I knew that it wasn’t what I was doing that made her speak to me with such contempt. She spoke to me that way because to her I was a crazy woman acting crazy. I was crazy and therefore worthless.

My guts churned. I felt that I was about to lose my footing and be swept into a sea of what felt like sheer hatred. How could I endure any more of her belittling behavior and maintain any feeling of self-confidence and self-respect? After days of relating to her I had reached the limits of my endurance.

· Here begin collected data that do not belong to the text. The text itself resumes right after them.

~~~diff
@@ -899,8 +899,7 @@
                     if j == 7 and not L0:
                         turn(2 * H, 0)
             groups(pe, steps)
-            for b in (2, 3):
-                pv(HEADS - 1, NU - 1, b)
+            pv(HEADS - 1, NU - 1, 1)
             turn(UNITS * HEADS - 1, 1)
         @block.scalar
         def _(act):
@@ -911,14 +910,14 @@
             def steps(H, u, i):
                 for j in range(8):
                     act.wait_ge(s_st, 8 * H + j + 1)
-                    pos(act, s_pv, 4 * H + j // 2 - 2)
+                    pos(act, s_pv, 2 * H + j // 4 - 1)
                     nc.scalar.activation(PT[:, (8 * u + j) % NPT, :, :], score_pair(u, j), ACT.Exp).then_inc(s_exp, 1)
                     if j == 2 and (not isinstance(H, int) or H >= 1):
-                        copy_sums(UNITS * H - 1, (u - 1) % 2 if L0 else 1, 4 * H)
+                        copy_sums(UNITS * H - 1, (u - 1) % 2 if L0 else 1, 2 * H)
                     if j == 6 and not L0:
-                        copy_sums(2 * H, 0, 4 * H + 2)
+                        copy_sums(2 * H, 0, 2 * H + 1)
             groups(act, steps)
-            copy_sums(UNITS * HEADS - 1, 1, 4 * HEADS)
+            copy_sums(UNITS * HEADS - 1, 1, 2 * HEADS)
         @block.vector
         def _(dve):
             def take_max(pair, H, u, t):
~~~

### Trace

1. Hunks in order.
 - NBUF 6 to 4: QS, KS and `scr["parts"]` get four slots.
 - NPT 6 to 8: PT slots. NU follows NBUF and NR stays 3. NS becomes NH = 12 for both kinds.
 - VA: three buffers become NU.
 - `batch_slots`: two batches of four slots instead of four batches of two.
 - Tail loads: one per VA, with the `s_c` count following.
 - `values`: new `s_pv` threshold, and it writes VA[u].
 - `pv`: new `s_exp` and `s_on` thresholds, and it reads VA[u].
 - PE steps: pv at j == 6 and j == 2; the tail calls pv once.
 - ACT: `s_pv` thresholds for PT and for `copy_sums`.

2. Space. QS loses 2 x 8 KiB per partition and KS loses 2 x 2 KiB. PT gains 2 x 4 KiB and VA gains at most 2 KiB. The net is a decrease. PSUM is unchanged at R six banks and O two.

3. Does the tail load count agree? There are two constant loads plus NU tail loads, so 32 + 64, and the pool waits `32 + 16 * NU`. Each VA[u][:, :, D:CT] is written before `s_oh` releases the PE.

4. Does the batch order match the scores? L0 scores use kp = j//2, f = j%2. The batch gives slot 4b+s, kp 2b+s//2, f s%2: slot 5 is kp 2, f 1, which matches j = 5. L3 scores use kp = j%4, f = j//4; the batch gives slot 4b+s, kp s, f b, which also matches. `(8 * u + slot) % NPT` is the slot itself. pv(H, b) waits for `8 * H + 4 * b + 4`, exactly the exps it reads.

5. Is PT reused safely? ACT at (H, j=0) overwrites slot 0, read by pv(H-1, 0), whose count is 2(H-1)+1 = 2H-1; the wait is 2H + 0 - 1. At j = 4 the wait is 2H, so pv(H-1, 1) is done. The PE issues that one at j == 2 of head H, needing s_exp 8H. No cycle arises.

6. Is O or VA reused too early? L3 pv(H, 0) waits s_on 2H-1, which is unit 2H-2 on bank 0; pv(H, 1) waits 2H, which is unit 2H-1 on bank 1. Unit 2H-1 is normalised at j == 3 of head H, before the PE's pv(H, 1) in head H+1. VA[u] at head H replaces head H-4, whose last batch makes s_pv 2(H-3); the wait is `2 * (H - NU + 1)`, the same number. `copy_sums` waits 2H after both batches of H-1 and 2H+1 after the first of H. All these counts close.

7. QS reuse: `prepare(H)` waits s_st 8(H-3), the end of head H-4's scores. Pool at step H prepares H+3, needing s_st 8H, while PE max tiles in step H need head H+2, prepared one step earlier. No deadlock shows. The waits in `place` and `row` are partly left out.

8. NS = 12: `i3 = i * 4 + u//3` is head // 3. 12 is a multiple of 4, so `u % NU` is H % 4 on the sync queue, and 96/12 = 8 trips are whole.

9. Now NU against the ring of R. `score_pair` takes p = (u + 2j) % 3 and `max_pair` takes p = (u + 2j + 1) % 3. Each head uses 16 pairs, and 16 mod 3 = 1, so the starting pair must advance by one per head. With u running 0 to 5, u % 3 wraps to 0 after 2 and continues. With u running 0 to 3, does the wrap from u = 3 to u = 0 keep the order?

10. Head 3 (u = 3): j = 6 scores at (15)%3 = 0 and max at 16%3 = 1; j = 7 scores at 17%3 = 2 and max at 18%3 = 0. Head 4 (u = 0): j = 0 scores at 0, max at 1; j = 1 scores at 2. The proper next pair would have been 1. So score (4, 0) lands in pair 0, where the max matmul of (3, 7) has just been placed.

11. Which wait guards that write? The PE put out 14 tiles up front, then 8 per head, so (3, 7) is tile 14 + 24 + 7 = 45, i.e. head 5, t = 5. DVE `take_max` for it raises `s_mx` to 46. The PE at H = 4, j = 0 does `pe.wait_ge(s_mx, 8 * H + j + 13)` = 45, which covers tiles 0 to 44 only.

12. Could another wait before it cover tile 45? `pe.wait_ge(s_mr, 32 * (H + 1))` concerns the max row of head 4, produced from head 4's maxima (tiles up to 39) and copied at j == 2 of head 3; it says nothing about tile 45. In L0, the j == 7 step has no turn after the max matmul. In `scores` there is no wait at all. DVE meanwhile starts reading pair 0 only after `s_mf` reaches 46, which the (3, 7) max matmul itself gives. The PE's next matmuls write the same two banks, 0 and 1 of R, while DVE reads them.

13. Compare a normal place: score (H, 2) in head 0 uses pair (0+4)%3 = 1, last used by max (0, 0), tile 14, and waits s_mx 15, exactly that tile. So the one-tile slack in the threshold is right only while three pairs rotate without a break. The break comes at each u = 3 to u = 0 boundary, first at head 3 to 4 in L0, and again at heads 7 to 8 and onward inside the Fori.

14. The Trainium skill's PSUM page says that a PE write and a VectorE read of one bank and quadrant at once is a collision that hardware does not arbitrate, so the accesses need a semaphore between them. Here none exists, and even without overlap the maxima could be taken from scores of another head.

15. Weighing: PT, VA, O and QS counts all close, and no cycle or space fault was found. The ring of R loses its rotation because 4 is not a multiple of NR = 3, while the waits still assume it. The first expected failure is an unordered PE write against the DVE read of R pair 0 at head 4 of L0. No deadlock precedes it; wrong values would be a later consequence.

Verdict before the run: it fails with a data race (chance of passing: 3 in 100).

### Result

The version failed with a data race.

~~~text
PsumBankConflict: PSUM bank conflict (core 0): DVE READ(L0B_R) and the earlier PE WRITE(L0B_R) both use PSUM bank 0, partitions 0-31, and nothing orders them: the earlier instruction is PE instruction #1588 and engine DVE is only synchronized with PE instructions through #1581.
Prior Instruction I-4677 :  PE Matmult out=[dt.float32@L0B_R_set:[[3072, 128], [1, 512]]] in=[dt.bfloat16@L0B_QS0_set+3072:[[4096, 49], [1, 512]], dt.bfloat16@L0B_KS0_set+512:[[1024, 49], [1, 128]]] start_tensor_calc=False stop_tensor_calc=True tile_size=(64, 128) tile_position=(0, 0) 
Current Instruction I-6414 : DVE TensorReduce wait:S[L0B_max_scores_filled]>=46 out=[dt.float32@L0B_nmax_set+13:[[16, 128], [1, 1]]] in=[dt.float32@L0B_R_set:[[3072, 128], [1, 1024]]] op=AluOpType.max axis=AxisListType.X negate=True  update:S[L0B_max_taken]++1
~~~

It was then that I suddenly felt the presence of Grace Clemons. Memories of her came rushing back, filling my mind and heart. I remembered her black satin slippers and her large-knuckled hands. I remembered the many stories of her life she had told me when I was a child. I’d sat in her apartment in Mrs. Forbes’s house across the street from Paradise Park in Thomasville, Georgia, eating cookies and listening to her during breaks from drawing and painting with Mrs. Forbes. But in the psychiatric hospital I was no longer a child. I was a woman who, like Grace Clemons, had faced loss and betrayal, and loss again.

There was no time for the old drama, nothing of the theatrical. The woman beside me was straightforward, strong, and capable. She was there because I needed her. Without words, but clearly—mind speaking to mind—she told me that I could not afford the luxury of self-pity or self-condemnation. I could not afford the waste of guilt, the destructive power of shame. She told me that I must be strong, that no matter the obstacles in my way, no matter the losses and the grief, there was life and I must be about the business and privilege of living it.